• N. Engl. J. Med. · Sep 2021

    Randomized Controlled Trial

    Safety and Efficacy of a Typhoid Conjugate Vaccine in Malawian Children.

    • Priyanka D Patel, Pratiksha Patel, Yuanyuan Liang, James E Meiring, Theresa Misiri, Felistas Mwakiseghile, J Kathleen Tracy, Clemens Masesa, Harrison Msuku, David Banda, Maurice Mbewe, Marc Henrion, Fiyinfolu Adetunji, Kenneth Simiyu, Elizabeth Rotrosen, Megan Birkhold, Nginache Nampota, Osward M Nyirenda, Karen Kotloff, Markus Gmeiner, Queen Dube, Gift Kawalazira, Matthew B Laurens, Robert S Heyderman, Melita A Gordon, Kathleen M Neuzil, and TyVAC Malawi Team.
    • From the Malawi-Liverpool-Wellcome Program (P.D.P., P.P., J.E.M., T.M., F.M., C.M., H.M., D.B., M.M., M.H., M.G., M.A.G.), the Blantyre Malaria Project (N.N., O.M.N.), the Department of Paediatrics, Queen Elizabeth Central Hospital (Q.D.), the District Health Office, Blantyre District Council (G.K.), and Kamuzu University of Health Sciences (M.A.G.) - all in Blantyre, Malawi; the Center for Vaccine Development and Global Health, University of Maryland School of Medicine, Baltimore (Y.L., J.K.T., F.A., K.S., E.R., M.B., K.K., M.B.L., K.M.N.); and Oxford Vaccine Group, the Department of Paediatrics, Oxford University, Oxford (J.E.M.), Liverpool School of Tropical Medicine (C.M., M.H., M.G.), and the Institute of Infection, Veterinary and Ecological Sciences, University of Liverpool, Liverpool (M.A.G.), and the Division of Infection and Immunity, University College London, London (R.S.H.) - all in the United Kingdom.
    • N. Engl. J. Med. 2021 Sep 16; 385 (12): 1104-1115.

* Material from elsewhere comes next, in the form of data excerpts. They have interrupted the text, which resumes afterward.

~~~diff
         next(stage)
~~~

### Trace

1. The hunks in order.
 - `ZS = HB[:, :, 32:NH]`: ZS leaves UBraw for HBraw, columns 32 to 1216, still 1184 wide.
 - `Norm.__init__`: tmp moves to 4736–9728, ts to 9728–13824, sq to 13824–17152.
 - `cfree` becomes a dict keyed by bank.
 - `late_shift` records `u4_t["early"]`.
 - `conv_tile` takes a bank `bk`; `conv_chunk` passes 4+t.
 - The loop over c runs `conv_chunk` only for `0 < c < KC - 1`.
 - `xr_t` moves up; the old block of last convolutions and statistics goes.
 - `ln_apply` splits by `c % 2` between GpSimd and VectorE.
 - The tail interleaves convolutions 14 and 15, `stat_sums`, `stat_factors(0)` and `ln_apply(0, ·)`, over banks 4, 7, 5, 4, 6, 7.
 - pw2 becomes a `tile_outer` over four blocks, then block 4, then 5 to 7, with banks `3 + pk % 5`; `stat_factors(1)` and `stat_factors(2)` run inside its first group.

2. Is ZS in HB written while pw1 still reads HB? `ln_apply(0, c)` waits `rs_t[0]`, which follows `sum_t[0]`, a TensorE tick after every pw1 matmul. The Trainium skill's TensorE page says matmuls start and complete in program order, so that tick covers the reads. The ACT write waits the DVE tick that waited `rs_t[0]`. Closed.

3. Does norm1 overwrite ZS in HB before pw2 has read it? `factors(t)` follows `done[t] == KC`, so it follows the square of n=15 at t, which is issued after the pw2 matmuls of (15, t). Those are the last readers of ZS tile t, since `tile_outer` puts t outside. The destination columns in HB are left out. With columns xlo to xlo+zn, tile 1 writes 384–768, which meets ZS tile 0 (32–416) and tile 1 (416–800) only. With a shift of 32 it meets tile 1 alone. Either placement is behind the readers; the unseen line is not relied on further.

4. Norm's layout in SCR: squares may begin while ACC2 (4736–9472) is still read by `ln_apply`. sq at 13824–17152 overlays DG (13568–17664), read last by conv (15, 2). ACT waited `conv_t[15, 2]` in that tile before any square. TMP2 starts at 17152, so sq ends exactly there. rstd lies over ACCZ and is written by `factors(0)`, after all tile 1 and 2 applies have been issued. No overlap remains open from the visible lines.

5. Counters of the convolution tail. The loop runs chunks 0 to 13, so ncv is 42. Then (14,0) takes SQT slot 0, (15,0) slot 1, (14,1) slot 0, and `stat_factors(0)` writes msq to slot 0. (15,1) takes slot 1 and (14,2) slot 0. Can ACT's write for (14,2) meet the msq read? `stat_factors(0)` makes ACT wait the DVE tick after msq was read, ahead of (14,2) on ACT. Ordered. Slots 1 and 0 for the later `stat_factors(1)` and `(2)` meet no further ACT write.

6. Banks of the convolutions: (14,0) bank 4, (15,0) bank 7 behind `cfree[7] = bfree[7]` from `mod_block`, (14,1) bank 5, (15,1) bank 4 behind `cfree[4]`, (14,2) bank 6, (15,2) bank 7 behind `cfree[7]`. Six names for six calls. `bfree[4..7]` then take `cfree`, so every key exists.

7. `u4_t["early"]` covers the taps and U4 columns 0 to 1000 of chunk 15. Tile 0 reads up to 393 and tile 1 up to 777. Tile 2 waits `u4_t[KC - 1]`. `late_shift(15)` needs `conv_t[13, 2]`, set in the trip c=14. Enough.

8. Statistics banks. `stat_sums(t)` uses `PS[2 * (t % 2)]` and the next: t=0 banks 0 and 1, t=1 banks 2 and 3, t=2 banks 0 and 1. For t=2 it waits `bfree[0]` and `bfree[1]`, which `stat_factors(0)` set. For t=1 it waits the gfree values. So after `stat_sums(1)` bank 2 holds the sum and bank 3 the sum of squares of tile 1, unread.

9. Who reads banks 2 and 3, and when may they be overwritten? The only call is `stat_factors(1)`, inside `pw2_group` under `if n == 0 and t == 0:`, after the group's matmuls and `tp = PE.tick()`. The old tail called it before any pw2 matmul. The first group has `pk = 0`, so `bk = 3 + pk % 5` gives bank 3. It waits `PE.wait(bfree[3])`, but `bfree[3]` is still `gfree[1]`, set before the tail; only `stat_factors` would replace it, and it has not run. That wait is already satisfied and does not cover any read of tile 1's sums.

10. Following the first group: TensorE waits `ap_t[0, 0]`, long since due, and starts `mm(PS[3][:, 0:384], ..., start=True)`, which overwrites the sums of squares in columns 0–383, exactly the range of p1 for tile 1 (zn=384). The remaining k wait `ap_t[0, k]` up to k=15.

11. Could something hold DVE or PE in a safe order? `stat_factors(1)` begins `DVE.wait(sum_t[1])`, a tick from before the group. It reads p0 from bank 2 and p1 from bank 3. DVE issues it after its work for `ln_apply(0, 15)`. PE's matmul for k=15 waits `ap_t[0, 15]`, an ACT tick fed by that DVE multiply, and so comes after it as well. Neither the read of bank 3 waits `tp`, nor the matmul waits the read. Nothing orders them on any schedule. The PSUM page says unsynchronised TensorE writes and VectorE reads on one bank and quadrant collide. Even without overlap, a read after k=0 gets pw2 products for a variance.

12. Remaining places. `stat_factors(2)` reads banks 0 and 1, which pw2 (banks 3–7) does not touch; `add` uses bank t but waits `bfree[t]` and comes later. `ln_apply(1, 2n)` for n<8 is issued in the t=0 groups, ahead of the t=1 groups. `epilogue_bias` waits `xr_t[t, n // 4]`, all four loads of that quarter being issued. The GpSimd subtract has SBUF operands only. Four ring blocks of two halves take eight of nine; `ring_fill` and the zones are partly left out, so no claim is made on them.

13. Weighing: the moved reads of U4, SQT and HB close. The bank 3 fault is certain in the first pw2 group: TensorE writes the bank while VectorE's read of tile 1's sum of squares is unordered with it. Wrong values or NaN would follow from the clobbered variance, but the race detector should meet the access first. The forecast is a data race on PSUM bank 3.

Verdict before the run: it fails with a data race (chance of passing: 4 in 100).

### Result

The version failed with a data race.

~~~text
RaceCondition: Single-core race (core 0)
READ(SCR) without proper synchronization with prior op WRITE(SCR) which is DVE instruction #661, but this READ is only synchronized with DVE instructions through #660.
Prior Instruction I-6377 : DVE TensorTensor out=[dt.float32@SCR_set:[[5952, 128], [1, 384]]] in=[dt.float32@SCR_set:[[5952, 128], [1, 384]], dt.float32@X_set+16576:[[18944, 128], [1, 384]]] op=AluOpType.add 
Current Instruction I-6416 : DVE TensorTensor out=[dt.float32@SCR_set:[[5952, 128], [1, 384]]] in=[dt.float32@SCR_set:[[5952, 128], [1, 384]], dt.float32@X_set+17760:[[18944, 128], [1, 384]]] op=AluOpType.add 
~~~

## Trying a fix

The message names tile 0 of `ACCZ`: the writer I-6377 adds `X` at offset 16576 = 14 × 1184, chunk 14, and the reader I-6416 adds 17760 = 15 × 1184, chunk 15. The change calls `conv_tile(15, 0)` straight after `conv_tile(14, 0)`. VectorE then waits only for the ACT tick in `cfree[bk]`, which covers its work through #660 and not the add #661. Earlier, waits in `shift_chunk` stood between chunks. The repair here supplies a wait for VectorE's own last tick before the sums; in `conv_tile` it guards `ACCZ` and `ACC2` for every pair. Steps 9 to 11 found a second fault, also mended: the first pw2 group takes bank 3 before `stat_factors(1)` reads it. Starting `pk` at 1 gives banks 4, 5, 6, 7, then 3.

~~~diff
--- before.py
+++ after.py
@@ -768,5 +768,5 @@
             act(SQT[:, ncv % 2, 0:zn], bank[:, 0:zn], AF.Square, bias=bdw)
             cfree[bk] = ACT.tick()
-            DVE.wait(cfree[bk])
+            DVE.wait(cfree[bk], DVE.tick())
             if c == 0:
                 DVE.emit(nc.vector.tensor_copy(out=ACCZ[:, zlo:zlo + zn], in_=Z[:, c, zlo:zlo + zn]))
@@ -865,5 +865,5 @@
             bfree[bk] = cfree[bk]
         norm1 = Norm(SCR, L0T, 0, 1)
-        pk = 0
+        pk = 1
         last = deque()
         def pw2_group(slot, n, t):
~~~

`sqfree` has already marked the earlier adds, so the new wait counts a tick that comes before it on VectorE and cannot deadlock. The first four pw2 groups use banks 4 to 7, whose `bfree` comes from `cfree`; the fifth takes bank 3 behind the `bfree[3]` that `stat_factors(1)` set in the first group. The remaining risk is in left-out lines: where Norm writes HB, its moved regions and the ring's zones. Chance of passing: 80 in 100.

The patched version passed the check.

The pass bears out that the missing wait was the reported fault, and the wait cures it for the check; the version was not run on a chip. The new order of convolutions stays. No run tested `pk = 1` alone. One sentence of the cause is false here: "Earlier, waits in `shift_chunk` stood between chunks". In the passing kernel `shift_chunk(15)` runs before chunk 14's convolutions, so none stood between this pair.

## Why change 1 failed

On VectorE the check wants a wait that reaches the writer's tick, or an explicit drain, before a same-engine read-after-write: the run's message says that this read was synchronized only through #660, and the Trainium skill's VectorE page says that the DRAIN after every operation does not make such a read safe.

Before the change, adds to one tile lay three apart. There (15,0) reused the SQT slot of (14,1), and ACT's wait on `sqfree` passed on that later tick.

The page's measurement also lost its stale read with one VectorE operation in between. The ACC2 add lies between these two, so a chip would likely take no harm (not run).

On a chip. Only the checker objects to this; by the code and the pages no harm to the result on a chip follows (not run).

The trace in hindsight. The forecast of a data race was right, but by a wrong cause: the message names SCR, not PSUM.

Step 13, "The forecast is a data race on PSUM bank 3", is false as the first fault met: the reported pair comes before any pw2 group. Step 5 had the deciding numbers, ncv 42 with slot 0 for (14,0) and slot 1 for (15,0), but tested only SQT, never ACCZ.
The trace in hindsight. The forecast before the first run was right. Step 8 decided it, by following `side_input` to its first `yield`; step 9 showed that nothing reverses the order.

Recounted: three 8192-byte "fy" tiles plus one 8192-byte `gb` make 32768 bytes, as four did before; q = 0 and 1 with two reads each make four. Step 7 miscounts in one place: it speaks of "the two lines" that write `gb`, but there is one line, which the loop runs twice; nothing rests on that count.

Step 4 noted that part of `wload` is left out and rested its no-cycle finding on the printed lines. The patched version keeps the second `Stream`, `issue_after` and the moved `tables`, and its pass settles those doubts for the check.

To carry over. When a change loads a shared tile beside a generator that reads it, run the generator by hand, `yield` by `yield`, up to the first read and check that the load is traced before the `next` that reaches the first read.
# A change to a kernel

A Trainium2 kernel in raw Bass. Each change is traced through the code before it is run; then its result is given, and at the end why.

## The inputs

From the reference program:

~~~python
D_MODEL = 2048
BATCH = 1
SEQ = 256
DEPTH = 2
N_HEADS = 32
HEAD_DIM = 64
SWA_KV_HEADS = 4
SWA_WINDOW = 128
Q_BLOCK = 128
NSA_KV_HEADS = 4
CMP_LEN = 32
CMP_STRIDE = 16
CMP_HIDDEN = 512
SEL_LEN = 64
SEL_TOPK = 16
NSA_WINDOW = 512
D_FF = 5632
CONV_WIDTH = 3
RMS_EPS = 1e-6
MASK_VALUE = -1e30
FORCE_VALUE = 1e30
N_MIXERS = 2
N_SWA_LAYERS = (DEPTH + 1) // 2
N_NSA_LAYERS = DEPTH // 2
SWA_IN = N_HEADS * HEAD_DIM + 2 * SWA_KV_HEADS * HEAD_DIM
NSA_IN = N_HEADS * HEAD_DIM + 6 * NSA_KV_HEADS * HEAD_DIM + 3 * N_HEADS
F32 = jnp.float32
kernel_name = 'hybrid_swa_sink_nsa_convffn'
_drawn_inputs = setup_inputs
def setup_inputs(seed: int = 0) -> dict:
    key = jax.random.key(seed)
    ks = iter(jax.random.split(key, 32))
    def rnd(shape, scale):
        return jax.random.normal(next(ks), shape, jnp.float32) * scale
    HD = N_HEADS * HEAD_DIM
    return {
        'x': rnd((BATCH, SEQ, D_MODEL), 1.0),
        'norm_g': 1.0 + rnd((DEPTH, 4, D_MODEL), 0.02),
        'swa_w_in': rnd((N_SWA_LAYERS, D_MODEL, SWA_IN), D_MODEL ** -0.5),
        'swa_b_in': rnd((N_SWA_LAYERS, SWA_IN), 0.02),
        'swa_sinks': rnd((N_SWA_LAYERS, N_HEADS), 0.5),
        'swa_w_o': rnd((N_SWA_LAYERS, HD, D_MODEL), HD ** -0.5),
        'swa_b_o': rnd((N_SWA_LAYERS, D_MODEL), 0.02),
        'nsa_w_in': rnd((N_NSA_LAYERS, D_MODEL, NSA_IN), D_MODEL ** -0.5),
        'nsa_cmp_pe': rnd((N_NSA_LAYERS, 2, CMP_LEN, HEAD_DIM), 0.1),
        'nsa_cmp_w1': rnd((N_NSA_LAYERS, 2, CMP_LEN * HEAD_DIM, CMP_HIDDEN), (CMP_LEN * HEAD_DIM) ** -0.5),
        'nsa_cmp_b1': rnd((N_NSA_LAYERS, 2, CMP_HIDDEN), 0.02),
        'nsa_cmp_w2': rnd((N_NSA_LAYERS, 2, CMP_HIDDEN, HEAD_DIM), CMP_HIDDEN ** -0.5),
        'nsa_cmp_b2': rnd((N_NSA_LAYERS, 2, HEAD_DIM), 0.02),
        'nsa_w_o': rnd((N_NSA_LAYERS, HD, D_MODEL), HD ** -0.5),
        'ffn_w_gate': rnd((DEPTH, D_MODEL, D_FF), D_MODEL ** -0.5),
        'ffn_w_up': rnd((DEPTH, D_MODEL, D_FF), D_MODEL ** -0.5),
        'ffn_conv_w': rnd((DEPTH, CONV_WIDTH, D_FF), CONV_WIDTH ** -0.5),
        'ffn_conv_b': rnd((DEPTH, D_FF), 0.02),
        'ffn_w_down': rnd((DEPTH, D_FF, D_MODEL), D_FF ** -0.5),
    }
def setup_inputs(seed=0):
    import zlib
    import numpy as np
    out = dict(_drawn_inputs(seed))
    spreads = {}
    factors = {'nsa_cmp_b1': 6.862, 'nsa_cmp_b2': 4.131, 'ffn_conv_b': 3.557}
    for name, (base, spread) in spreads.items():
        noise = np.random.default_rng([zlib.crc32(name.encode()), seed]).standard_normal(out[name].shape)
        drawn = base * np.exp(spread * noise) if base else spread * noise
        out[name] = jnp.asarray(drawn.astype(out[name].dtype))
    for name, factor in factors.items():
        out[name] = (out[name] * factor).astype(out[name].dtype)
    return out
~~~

    BackgroundTyphoid fever caused by multidrug-resistant H58 Salmonella Typhi is an increasing public health threat in sub-Saharan Africa.MethodsWe conducted a phase 3, double-blind trial in Blantyre, Malawi, to assess the efficacy of Vi polysaccharide typhoid conjugate vaccine (Vi-TCV). We randomly assigned children who were between 9 months and 12 years of age, in a 1:1 ratio, to receive a single dose of Vi-TCV or meningococcal capsular group A conjugate (MenA) vaccine. The primary outcome was typhoid fever confirmed by blood culture. We report vaccine efficacy and safety outcomes after 18 to 24 months of follow-up.ResultsThe intention-to-treat analysis included 28,130 children, of whom 14,069 were assigned to receive Vi-TCV and 14,061 were assigned to receive the MenA vaccine. Blood culture-confirmed typhoid fever occurred in 12 children in the Vi-TCV group (46.9 cases per 100,000 person-years) and in 62 children in the MenA group (243.2 cases per 100,000 person-years). Overall, the efficacy of Vi-TCV was 80.7% (95% confidence interval [CI], 64.2 to 89.6) in the intention-to-treat analysis and 83.7% (95% CI, 68.1 to 91.6) in the per-protocol analysis. In total, 130 serious adverse events occurred in the first 6 months after vaccination (52 in the Vi-TCV group and 78 in the MenA group), including 6 deaths (all in the MenA group). No serious adverse events were considered by the investigators to be related to vaccination.ConclusionsAmong Malawian children 9 months to 12 years of age, administration of Vi-TCV resulted in a lower incidence of blood culture-confirmed typhoid fever than the MenA vaccine. (Funded by the Bill and Melinda Gates Foundation; ClinicalTrials.gov number, NCT03299426.).Copyright © 2021 Massachusetts Medical Society.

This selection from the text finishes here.